🤖 AI Summary
This work proposes Anon-NET, a unified framework designed to preserve essential attributes—such as facial expression, head pose, age, gender, and ethnicity—for downstream visual tasks while effectively anonymizing identity in face videos. Anon-NET is the first approach to integrate diffusion generative models with video-driven facial animation, leveraging high-level attribute recognition and motion-aware expression transfer to achieve strong identity obfuscation without compromising expression consistency, visual realism, or temporal coherence. Extensive experiments on VoxCeleb2, CelebV-HQ, and HDTF datasets demonstrate that Anon-NET significantly outperforms existing methods in both visual quality and temporal stability while successfully concealing identity information.
📝 Abstract
Face video anonymization is aimed at privacy preservation while allowing for the analysis of videos in a number of computer vision downstream tasks such as expression recognition, people tracking, and action recognition.
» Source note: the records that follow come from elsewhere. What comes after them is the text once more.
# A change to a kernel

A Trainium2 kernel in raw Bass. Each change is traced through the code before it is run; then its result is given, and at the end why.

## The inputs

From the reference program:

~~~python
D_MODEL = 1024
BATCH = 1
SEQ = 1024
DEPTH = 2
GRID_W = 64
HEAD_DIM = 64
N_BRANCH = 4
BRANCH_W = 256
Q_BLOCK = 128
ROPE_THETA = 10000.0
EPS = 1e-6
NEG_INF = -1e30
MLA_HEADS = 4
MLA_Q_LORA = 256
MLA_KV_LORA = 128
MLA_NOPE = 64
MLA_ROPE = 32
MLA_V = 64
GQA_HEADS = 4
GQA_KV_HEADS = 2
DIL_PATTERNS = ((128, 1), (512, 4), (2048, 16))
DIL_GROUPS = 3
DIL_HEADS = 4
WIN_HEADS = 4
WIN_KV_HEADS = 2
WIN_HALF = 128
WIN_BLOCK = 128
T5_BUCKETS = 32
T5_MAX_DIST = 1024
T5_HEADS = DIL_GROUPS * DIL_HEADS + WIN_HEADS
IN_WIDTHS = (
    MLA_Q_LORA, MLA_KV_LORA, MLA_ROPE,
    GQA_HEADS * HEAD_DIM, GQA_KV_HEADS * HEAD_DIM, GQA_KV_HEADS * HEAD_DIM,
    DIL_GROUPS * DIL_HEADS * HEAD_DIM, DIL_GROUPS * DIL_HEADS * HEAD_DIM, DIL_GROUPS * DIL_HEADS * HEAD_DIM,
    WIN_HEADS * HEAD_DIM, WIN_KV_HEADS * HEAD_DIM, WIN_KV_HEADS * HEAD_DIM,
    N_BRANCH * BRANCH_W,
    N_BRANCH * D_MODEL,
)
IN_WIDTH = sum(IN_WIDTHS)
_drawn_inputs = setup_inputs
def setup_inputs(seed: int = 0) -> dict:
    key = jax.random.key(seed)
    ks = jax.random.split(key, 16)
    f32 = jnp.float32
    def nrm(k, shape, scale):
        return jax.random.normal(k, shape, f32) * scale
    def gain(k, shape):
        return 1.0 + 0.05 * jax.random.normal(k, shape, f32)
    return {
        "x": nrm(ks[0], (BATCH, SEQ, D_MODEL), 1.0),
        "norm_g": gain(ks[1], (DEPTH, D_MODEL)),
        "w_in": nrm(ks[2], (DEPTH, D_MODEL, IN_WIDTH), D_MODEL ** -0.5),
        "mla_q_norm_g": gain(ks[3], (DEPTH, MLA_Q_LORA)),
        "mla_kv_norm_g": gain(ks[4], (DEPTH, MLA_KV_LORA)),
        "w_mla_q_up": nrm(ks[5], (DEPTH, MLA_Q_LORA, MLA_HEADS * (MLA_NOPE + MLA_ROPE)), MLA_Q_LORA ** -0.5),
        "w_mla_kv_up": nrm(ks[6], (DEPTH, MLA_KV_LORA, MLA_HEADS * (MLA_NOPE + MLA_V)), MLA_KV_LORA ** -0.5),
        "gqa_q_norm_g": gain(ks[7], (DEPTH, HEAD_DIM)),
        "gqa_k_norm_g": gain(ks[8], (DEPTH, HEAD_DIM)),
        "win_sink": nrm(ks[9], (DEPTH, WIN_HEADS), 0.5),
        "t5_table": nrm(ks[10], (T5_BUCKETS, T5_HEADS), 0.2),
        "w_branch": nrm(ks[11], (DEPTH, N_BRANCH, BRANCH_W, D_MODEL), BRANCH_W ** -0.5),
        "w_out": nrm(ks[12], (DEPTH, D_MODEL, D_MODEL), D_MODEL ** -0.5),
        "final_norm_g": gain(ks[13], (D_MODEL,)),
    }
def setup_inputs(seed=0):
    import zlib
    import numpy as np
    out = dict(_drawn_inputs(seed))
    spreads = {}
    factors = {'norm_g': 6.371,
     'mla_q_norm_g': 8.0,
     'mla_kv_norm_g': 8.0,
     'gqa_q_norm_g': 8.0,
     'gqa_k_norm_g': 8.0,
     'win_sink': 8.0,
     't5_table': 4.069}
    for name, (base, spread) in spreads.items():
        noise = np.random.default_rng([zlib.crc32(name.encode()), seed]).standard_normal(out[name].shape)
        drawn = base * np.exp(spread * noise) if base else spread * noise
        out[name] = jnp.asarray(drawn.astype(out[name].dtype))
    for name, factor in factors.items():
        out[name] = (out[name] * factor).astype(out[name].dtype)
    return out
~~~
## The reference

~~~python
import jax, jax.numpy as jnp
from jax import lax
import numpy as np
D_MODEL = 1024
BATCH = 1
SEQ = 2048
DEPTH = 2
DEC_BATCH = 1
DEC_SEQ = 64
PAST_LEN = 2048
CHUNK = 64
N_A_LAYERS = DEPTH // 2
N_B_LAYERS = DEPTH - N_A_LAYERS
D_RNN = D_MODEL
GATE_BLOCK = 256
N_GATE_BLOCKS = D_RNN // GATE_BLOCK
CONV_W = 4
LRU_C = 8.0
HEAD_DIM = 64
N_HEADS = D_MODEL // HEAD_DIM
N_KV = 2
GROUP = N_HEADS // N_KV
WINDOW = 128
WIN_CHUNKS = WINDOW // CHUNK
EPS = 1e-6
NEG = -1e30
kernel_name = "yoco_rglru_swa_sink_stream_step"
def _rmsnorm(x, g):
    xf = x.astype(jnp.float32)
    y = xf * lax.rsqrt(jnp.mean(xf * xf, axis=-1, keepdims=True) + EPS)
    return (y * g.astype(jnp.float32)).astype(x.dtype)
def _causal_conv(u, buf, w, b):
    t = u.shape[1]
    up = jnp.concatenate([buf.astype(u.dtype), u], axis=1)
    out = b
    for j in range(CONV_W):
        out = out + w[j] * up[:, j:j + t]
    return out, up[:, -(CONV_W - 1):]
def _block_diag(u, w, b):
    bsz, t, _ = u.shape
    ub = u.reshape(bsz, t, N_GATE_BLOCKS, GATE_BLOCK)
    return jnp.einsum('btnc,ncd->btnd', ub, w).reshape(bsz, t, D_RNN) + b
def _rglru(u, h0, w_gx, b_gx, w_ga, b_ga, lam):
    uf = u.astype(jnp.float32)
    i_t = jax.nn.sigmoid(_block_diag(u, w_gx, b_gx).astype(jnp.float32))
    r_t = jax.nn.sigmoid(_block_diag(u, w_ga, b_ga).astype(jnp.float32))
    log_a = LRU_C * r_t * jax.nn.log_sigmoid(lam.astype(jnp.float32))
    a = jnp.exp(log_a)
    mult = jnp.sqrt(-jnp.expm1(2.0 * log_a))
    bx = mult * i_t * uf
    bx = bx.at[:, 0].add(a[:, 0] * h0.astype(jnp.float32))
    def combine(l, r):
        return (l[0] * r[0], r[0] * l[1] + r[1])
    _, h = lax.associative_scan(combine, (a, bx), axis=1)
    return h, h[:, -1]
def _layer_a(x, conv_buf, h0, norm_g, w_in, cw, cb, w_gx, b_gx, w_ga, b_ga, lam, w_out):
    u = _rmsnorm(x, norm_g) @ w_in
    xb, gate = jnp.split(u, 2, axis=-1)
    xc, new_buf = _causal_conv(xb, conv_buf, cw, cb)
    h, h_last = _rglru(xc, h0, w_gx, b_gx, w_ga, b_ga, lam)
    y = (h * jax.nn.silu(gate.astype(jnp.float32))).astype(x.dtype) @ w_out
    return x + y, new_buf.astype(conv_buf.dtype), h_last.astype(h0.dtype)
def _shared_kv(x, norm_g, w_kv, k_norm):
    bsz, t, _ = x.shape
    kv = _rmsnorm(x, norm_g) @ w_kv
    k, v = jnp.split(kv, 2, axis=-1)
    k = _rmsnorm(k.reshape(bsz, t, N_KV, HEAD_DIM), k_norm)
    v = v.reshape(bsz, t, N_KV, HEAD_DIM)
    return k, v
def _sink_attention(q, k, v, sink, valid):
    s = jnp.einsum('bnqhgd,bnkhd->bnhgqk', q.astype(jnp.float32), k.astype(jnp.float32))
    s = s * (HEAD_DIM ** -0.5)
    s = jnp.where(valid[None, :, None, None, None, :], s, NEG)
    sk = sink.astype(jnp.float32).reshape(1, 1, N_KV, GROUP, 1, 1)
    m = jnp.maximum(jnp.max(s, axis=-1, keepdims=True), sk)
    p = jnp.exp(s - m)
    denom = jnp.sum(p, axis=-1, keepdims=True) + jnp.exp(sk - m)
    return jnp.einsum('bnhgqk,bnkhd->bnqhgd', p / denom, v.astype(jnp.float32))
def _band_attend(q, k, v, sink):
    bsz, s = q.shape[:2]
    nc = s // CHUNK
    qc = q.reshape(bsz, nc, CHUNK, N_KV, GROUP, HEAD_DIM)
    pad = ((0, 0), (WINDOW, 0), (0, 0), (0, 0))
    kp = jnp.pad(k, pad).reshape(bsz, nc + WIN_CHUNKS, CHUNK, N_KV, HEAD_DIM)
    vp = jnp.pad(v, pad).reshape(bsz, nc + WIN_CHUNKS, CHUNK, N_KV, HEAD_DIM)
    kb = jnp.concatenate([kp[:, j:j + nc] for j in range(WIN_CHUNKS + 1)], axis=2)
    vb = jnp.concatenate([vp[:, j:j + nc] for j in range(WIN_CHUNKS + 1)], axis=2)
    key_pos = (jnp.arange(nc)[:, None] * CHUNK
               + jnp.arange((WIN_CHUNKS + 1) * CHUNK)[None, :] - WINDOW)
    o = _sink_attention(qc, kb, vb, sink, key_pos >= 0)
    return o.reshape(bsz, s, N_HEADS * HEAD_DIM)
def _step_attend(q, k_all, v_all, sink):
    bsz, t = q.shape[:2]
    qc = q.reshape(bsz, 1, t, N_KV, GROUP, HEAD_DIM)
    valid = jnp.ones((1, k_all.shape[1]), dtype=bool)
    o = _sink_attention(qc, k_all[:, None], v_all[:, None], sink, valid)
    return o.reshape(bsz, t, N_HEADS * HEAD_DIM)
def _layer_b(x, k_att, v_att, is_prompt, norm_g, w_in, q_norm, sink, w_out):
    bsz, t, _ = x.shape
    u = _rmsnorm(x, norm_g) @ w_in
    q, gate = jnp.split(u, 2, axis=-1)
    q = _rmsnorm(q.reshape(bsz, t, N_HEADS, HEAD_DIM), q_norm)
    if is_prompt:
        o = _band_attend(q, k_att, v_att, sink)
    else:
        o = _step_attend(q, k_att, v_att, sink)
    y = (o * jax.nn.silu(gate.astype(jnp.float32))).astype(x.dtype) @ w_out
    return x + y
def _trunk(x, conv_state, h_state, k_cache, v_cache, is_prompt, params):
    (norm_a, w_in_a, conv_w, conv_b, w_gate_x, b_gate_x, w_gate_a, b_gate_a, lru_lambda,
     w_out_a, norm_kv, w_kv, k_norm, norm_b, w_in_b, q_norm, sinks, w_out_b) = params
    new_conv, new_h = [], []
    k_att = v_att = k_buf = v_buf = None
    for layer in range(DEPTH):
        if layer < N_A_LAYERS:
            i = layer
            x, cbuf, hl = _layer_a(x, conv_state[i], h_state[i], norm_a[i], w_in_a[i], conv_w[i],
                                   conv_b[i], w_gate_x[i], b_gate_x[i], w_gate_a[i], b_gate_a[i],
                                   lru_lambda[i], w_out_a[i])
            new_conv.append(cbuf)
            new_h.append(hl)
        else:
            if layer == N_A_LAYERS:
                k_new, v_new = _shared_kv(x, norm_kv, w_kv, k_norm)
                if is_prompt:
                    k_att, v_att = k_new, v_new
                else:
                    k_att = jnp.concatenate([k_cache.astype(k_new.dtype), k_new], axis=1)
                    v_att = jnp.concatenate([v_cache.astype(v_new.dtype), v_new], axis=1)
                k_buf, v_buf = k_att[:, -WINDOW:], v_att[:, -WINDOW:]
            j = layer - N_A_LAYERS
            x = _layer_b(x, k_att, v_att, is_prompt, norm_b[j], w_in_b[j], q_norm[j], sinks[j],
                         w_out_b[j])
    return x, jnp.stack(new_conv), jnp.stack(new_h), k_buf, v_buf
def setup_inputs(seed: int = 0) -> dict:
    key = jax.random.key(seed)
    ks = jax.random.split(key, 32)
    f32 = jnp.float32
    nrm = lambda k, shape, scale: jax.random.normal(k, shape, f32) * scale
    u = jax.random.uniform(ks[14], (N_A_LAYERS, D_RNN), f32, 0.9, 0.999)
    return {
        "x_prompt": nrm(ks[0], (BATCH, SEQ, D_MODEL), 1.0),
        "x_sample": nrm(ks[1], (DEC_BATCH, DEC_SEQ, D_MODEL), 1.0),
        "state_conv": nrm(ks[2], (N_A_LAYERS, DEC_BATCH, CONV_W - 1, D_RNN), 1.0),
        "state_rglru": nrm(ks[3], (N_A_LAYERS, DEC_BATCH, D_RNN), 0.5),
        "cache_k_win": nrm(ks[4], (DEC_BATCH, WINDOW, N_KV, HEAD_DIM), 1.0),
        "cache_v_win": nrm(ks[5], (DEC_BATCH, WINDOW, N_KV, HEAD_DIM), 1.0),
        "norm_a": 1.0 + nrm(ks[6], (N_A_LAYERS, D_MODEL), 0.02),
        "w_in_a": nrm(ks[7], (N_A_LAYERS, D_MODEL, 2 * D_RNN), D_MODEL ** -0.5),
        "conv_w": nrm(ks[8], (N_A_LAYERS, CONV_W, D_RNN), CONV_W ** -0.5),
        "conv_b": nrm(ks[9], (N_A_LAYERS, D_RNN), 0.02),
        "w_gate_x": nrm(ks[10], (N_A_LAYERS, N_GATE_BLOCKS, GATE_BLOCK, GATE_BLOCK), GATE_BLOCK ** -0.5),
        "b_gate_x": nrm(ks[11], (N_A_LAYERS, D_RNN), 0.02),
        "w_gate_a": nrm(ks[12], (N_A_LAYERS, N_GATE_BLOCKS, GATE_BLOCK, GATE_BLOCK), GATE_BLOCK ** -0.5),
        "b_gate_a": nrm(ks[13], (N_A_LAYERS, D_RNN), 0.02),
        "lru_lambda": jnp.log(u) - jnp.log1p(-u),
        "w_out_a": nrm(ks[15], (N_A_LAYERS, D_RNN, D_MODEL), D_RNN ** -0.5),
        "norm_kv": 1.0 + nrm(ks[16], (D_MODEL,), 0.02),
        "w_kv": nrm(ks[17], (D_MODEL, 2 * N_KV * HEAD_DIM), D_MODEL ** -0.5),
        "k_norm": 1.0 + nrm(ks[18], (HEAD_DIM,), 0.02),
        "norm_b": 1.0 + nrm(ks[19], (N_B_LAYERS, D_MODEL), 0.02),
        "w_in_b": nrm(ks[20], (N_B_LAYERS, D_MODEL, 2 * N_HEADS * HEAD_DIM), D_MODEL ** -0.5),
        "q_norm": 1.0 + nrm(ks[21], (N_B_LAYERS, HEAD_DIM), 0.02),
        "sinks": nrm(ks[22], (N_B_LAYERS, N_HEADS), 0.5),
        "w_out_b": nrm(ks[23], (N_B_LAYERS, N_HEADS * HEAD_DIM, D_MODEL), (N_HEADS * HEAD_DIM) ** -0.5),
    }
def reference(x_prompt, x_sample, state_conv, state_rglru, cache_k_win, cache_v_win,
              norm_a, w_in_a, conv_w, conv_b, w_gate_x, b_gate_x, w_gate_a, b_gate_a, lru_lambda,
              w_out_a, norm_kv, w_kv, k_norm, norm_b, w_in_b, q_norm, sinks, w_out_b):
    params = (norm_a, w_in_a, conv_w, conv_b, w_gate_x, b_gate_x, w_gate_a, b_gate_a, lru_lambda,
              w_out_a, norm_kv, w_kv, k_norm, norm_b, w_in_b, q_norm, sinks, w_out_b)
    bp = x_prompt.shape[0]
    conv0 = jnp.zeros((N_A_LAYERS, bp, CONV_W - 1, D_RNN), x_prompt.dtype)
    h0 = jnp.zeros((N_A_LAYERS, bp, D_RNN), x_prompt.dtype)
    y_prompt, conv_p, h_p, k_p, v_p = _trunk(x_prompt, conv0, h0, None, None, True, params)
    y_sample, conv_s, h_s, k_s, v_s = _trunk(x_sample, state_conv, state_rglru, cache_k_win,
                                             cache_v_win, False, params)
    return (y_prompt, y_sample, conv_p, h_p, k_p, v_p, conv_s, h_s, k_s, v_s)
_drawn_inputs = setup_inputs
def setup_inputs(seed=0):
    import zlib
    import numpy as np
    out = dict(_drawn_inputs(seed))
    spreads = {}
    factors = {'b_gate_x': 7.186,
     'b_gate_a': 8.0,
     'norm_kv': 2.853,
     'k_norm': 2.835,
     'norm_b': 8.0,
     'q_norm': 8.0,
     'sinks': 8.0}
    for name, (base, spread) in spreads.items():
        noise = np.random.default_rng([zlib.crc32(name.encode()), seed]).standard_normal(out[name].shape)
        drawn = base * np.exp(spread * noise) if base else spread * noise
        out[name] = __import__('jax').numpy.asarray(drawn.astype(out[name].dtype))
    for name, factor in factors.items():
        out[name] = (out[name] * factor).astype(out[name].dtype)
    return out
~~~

We propose here a novel unified framework referred to as Anon-NET, streamlined to de-identify facial videos, while preserving age, gender, race, pose, and expression of the original video. Specifically, we inpaint faces by a diffusion-based generative model guided by high-level attribute recognition and motion-aware expression transfer. We then animate deidentified faces by video-driven animation, which accepts the de-identified face and the original video as input. Extensive experiments on the datasets VoxCeleb2, CelebV-HQ, and HDTF, which include diverse facial dynamics, demonstrate the effectiveness of AnonNET in obfuscating identity while retaining visual realism and temporal consistency. The code of AnonNet will be publicly released.